Obviously, whoever wrote this screenplay was watching a lot of 1980s and '90s action films. Is this a bad thing? No, but maybe they should have been playing more 1980s and '90s video games. Like Street Fighter! (Not for dialogue, necessarily, but at least the movie would appear more accurate.)

4. The Costumes
If you aren't going to dress Chun-Li in her Chinese cocktail dress, or M. Bison in a red uniform and cape, or Charlie in a puffy orange vest, why even call it Street Fighter? Just take your story of a girl out to get revenge on a white guy, throw in some Street Fighter-esque elements and word will spread like wildfire among gamers that you have a movie that feels a lot like Street Fighter. And you certainly won't get the negative feedback you'll get by taking the "Street Fighter" name and not putting the right Street Fighter costumes in. To be fair, we can see they tried: Kreuk wears a blue dress at one point, but it's a shapeless bag with absolutely zero sex appeal, which pretty much defeats the purpose. And Vega wears a silver mask and claws, but he also wears a black sweatsuit that hides his body, where the original Vega liked to put his trademark full-body snake tattoo (and rippling pecs) out on display. And M. Bison wears a business suit. More befitting a gang leader? Yes. Would a cape have helped? Absolutely. The original film was magnificent in its own way because everybody wore their costume -- apparently, in trying to avoid repeating that film's hokey vibe, the producers went in the completely opposite direction.

5. The Director
I know what you're thinking -- how could I possibly have a problem with Andrzej Bartkowiak, the cinematographer responsible for the visual stylings of Jade and Lethal Weapon 4? Granted, his directorial debut Romeo Must Die was better than any hip-hop martial arts flick had any right to be -- hell, even Cradle 2 the Grave had its moments -- but when you're looking for someone to direct a video game movie, you need to either get someone who has done a good job directing video game movies before, or has never tried to do a video game movie.

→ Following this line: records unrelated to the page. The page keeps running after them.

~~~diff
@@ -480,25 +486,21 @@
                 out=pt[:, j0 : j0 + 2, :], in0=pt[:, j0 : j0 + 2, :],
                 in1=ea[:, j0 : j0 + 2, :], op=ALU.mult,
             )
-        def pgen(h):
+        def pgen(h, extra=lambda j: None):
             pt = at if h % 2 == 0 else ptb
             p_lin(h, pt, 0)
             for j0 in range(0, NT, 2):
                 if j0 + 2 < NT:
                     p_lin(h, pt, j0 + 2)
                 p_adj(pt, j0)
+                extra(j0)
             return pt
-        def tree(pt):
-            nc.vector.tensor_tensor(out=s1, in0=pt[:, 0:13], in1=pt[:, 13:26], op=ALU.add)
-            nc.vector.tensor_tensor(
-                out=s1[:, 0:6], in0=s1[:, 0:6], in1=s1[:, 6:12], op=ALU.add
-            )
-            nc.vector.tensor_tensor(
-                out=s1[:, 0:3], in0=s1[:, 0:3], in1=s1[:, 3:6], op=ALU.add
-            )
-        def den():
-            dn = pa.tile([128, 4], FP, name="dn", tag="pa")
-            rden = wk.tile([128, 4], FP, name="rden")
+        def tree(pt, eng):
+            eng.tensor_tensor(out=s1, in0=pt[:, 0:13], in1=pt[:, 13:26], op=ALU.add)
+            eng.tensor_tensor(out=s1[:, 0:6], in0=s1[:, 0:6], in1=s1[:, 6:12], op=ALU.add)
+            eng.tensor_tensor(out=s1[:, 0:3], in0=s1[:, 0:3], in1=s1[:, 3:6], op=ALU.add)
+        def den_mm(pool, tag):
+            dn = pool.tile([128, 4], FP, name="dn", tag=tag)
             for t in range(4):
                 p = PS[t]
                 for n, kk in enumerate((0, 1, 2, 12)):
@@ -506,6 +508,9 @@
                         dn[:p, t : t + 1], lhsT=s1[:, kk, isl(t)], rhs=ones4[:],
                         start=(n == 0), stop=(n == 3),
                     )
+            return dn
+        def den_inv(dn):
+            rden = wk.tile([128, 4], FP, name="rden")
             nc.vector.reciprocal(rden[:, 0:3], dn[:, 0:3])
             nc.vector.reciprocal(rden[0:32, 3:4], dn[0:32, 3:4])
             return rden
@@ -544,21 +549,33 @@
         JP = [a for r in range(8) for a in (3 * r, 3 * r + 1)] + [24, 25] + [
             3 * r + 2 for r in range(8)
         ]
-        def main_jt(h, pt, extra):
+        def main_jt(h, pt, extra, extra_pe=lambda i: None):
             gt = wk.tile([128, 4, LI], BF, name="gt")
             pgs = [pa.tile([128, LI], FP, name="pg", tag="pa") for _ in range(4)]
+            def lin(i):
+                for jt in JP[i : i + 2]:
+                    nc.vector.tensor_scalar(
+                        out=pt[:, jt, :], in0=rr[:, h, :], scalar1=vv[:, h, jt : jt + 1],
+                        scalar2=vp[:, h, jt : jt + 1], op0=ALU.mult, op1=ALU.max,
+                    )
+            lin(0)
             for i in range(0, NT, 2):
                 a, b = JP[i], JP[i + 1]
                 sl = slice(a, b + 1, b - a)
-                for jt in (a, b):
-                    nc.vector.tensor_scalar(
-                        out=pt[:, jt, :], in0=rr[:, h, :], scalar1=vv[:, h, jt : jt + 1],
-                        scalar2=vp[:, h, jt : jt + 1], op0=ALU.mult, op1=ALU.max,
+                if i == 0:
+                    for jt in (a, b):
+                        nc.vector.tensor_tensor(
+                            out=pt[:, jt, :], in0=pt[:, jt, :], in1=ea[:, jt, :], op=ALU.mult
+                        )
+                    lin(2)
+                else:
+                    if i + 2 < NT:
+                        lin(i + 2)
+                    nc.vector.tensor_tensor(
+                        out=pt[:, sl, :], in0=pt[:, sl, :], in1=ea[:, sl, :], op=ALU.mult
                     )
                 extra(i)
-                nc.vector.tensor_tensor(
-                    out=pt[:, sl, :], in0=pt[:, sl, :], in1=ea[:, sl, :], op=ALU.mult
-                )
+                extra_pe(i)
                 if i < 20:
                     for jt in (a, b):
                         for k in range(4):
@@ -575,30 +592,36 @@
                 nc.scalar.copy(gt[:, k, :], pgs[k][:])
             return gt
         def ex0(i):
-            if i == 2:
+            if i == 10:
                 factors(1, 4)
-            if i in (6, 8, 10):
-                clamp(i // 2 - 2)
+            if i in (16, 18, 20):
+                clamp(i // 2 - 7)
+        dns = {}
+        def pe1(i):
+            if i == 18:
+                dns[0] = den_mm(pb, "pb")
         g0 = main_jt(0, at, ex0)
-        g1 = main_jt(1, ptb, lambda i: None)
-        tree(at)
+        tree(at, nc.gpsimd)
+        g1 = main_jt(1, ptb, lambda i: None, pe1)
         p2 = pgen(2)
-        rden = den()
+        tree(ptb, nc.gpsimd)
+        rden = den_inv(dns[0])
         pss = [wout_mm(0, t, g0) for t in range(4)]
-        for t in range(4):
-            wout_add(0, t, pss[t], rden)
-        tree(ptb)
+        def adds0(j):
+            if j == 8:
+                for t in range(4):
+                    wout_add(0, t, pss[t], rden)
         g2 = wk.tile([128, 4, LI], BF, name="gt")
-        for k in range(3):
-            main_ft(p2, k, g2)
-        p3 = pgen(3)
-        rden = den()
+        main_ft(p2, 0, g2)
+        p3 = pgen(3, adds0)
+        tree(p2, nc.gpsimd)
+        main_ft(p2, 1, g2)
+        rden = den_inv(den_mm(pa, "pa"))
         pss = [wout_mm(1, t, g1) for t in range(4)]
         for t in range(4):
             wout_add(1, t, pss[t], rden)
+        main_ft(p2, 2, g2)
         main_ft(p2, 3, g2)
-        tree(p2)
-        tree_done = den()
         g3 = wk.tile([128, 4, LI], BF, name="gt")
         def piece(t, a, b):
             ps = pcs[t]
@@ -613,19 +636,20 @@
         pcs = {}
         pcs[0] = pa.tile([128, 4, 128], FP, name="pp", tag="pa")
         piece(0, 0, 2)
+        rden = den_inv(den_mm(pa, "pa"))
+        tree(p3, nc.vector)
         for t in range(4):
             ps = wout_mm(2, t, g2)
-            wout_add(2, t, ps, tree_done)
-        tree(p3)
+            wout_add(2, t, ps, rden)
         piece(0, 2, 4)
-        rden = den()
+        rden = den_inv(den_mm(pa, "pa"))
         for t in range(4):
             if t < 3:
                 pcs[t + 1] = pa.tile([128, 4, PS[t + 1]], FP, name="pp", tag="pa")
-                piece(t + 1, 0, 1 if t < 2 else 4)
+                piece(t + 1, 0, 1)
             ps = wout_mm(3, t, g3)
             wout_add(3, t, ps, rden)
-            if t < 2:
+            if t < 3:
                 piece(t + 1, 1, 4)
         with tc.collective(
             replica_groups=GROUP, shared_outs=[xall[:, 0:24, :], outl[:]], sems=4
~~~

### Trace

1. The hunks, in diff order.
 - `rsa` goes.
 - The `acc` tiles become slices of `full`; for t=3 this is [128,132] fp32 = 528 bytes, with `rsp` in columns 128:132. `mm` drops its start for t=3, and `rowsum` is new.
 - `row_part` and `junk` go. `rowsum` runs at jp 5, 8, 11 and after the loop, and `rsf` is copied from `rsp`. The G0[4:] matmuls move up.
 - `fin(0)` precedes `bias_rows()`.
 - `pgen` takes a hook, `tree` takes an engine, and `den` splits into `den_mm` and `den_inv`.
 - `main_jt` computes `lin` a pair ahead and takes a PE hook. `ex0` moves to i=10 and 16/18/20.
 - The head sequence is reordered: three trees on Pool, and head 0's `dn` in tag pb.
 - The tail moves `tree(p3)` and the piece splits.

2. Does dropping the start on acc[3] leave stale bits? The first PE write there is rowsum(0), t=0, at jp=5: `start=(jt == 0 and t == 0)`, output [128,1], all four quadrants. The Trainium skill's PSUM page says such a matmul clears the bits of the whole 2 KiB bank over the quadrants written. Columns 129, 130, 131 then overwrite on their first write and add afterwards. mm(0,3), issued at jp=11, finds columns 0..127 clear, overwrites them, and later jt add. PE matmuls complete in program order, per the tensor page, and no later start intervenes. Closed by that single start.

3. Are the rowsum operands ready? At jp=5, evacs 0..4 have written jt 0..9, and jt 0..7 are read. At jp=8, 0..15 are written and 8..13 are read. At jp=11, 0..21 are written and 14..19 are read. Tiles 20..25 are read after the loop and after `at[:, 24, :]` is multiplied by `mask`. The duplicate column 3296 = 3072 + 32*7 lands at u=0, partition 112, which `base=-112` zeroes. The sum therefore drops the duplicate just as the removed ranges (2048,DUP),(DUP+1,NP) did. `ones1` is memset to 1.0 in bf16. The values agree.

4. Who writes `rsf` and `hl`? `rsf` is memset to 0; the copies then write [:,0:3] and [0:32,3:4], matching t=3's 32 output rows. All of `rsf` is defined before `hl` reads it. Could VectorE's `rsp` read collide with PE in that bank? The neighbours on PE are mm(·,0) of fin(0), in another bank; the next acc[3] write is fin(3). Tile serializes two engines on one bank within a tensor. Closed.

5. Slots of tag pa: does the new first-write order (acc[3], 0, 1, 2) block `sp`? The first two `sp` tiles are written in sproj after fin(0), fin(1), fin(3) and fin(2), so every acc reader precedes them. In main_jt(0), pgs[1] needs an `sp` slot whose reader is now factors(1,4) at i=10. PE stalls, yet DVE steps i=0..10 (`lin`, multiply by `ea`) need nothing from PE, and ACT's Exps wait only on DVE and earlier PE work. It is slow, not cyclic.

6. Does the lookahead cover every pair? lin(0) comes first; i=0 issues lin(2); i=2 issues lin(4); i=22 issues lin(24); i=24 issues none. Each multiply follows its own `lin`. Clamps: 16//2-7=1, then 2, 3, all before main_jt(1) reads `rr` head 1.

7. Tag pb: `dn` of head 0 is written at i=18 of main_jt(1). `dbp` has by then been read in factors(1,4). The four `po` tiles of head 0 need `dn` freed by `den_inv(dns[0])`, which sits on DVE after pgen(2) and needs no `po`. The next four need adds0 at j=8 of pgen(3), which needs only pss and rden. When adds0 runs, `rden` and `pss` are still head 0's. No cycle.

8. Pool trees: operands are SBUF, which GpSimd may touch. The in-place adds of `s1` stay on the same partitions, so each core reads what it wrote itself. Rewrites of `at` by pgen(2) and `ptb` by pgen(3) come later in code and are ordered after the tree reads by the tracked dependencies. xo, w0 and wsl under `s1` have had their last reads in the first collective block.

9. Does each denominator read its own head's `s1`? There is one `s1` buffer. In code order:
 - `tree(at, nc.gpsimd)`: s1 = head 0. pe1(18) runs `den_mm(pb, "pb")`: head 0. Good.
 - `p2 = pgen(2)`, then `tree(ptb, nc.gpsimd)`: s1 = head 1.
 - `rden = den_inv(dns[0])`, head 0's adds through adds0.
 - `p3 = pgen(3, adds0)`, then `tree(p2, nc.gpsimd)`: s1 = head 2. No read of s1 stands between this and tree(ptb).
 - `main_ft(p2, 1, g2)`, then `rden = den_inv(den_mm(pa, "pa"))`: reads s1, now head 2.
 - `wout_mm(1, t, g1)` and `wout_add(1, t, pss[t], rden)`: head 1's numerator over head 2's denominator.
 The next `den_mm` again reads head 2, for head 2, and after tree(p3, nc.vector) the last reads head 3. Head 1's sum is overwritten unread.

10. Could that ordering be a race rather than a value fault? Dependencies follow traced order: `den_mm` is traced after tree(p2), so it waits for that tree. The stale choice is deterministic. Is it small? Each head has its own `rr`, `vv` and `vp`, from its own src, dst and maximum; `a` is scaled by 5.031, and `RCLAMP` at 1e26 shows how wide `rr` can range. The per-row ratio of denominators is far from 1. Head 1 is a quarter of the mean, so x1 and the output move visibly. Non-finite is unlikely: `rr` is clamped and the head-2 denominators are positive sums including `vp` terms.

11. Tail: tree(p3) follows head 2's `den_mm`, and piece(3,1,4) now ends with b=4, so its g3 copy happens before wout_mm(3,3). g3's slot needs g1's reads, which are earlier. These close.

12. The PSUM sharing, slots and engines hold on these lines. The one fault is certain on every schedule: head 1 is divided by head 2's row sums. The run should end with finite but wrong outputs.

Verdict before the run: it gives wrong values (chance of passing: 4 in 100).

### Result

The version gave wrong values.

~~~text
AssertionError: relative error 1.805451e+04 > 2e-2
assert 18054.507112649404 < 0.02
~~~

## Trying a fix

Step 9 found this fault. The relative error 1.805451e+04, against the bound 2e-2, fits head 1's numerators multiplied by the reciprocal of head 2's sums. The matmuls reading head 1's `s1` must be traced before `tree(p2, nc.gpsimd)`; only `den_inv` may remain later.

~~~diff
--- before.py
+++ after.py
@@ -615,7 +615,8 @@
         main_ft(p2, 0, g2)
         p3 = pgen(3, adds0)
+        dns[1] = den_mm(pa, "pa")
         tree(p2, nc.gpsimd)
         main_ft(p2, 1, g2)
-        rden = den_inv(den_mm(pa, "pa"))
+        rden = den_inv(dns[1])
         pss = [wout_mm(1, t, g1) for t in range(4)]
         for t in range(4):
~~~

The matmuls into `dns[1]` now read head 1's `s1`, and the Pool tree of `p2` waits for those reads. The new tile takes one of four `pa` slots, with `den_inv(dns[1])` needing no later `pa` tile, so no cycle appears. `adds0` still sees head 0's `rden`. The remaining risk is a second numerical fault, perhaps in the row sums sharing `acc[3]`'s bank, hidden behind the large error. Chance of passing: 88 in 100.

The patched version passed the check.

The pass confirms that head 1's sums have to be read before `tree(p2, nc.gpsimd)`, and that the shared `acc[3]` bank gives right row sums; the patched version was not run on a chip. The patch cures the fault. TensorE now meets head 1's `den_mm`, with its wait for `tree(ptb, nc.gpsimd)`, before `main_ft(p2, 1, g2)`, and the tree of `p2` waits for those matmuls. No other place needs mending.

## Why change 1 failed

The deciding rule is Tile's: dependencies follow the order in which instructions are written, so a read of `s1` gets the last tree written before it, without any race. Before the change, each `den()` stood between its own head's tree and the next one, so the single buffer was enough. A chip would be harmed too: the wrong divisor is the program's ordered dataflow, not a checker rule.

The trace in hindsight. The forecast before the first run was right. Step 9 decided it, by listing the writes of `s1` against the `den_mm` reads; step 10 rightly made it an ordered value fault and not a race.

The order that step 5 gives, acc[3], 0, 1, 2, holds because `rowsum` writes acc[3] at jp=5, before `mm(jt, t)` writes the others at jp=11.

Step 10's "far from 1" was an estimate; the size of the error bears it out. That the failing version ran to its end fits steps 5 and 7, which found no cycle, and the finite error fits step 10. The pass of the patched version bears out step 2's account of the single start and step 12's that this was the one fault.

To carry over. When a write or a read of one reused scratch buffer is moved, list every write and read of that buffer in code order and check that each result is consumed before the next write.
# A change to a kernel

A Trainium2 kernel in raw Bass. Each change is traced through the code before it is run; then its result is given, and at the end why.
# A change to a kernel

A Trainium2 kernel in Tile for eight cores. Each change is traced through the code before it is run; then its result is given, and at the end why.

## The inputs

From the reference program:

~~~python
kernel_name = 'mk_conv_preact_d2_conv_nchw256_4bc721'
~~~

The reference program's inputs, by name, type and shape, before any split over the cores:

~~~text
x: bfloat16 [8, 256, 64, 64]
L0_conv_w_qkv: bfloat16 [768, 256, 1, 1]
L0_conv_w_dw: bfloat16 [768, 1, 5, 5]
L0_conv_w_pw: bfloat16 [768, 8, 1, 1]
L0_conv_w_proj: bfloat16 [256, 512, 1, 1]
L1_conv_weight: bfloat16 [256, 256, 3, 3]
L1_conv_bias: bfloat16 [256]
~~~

You don't get the guy who made Doom, one of the most high-profile video game movie flops in recent years. Granted, Street Fighter is a martial arts game, and probably has more in common with Romeo Must Die than Doom, but still... Doom!

6. The Superpowers
While Kristin Kreuk appears to have some crazy martial-arts skills in this movie, it looks like she'll have some superpowers, too. In the trailer, we see her trainer Gen spinning a big ball of energy, and at the end she fires something from her hands towards the screen. It looks a hell of a lot like Chun-Li's Kiko-sho, an energy blast she can shoot at her opponents. But where are her two most famously unbelievable martial-arts moves, the rapid-fire Hundred Rending Kicks and the helicopter-like Spinning Bird Kick? They're two of her most distinctive personality traits, given that her personality is that she's a character from a fighting video game, and neither is anywhere to be seen in the trailer. Sad now.

7. The Posters
The teaser poster for the movie was pretty darn boring, since it was just Kristin Kreuk looking sad. It was also pretty misleading -- that Photoshopped-in high collar is meant to be the one from her famous Chinese cocktail dress, which she doesn't appear to wear in the film, and it's obviously there to lull the fans into a false sense of security. The second poster continues the boredom with the silhouettes of two dudes fighting, and a bunch of little faces living inside them. One of the tiny faces is TV star Kristin Kreuk, while another face is Moon Bloodgood and another is Chris frickin' Klein -- way to give equal billing to people no one cares about, guys. The third poster is a bit of an improvement, with Kreuk actually taking a starring role in her own movie, but the sepia tones make it feel like a period piece, possibly called Crouching Street, Hidden Fighter. Still, it beats the Japanese poster, which simply combines all of these elements into one poster, complete with Chun-Li's weirdly baggy blue dress. Sigh.

What do you think? Will you go see Lana Lang as Chun-Li, or are you simply glad she's not on Smallville anymore?